Thomas McKinnon only smiled what he no doubt deemed to be an understanding smile. Then he turned to Ambrose and asked questions that gave no indication that he hadn’t been listening fully and without distraction.
Connor looked over Thomas’s head to find Victoria watching him as well. She looked at him gravely for a moment or two before she turned back to the stove.
Friends?
The saints pity him, he was past that.
He thought to examine when and where that might have happened, but he was interrupted by the back door flinging open.
Hugh and Fulbert disappeared with a squeak.
Mrs. Pruitt stood there, dressed in black, her ample bosom heaving.
“He’s gone,” she blurted out.
“What?” Thomas asked.
“Who is gone?” Ambrose asked, then he froze, as if he realized that he had made a grave tactical error.
Mrs. Pruitt fixed her frantic gaze upon Ambrose and her eyes widened even more, if possible. She felt her way across the kitchen and sank into the chair next to him.
“Laird MacLeod,” she said reverently.
“Ah,” Ambrose said, looking around wildly for an escape.

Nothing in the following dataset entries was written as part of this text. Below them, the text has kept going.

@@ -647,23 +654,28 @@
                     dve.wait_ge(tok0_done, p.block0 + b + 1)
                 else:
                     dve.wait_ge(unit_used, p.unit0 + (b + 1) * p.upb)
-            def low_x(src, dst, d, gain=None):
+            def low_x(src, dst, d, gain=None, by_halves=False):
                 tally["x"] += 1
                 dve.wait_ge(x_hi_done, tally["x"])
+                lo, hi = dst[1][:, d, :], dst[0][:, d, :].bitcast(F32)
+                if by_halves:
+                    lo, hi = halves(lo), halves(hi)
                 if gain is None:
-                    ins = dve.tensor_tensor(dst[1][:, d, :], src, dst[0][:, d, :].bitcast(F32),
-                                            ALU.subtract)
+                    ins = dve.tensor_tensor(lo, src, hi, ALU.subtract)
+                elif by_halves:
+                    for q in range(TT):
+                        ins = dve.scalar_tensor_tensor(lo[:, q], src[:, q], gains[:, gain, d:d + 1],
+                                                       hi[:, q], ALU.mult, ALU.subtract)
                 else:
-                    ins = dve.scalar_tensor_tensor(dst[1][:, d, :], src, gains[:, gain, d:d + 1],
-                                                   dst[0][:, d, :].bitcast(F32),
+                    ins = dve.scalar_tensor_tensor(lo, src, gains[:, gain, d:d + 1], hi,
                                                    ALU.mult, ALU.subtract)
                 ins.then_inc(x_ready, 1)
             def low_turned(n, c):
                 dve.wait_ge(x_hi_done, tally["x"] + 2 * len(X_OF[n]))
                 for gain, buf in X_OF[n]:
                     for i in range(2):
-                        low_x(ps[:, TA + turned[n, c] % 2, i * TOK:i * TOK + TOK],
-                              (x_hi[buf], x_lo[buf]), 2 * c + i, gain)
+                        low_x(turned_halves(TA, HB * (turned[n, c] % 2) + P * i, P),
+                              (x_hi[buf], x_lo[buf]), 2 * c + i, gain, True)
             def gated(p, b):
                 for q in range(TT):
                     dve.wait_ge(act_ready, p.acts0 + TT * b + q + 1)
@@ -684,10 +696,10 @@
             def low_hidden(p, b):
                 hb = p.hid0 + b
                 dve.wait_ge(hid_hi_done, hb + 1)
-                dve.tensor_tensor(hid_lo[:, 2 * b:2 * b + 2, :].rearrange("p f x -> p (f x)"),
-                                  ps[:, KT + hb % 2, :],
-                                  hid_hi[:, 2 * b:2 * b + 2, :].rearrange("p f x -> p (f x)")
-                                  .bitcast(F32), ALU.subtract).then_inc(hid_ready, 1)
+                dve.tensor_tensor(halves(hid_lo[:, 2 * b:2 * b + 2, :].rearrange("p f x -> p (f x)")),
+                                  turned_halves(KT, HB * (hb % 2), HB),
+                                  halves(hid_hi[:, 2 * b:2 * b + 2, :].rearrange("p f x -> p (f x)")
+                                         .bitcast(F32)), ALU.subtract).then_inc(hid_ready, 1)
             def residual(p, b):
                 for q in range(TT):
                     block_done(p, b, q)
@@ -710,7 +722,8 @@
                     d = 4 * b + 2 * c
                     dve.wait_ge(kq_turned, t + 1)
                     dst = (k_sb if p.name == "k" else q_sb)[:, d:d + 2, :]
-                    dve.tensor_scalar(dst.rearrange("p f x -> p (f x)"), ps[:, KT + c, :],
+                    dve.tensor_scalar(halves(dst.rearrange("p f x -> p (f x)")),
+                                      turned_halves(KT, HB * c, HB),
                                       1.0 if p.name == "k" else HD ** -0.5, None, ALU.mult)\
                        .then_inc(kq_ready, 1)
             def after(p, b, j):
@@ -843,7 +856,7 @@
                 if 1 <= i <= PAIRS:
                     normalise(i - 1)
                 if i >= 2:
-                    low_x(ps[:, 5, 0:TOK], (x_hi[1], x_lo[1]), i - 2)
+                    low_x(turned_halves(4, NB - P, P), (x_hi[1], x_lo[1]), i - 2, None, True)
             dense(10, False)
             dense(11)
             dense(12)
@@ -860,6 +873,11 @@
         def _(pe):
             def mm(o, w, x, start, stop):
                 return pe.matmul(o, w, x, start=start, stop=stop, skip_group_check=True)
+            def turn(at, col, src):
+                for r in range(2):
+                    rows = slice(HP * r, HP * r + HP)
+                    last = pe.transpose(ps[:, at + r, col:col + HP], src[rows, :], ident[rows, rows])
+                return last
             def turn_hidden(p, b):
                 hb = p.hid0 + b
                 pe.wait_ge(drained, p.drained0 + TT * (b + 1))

“I can hardly believe ’tis you,” she said, patting her hair quickly. “And me so undone.”
“Good woman, what did you say earlier,” Ambrose said, sounding quite desperate. “Something about someone being gone?”
“Oh, I did, didn’t I?” she said, surreptitiously checking the corners of her mouth.
For froth, apparently, Connor thought sourly.
“Aye, you did,” Ambrose said politely. “Didn’t she, Thomas? And you’ve met Laird MacDougal, haven’t you?”
Connor glared at Ambrose, then turned his least ferocious frown on the innkeeper. “Good morn to you, Mistress Pruitt,” he said.
Mrs. Pruitt seemed to be having trouble breathing.
“Mrs. Pruitt, can I get you a glass of something?” Thomas asked.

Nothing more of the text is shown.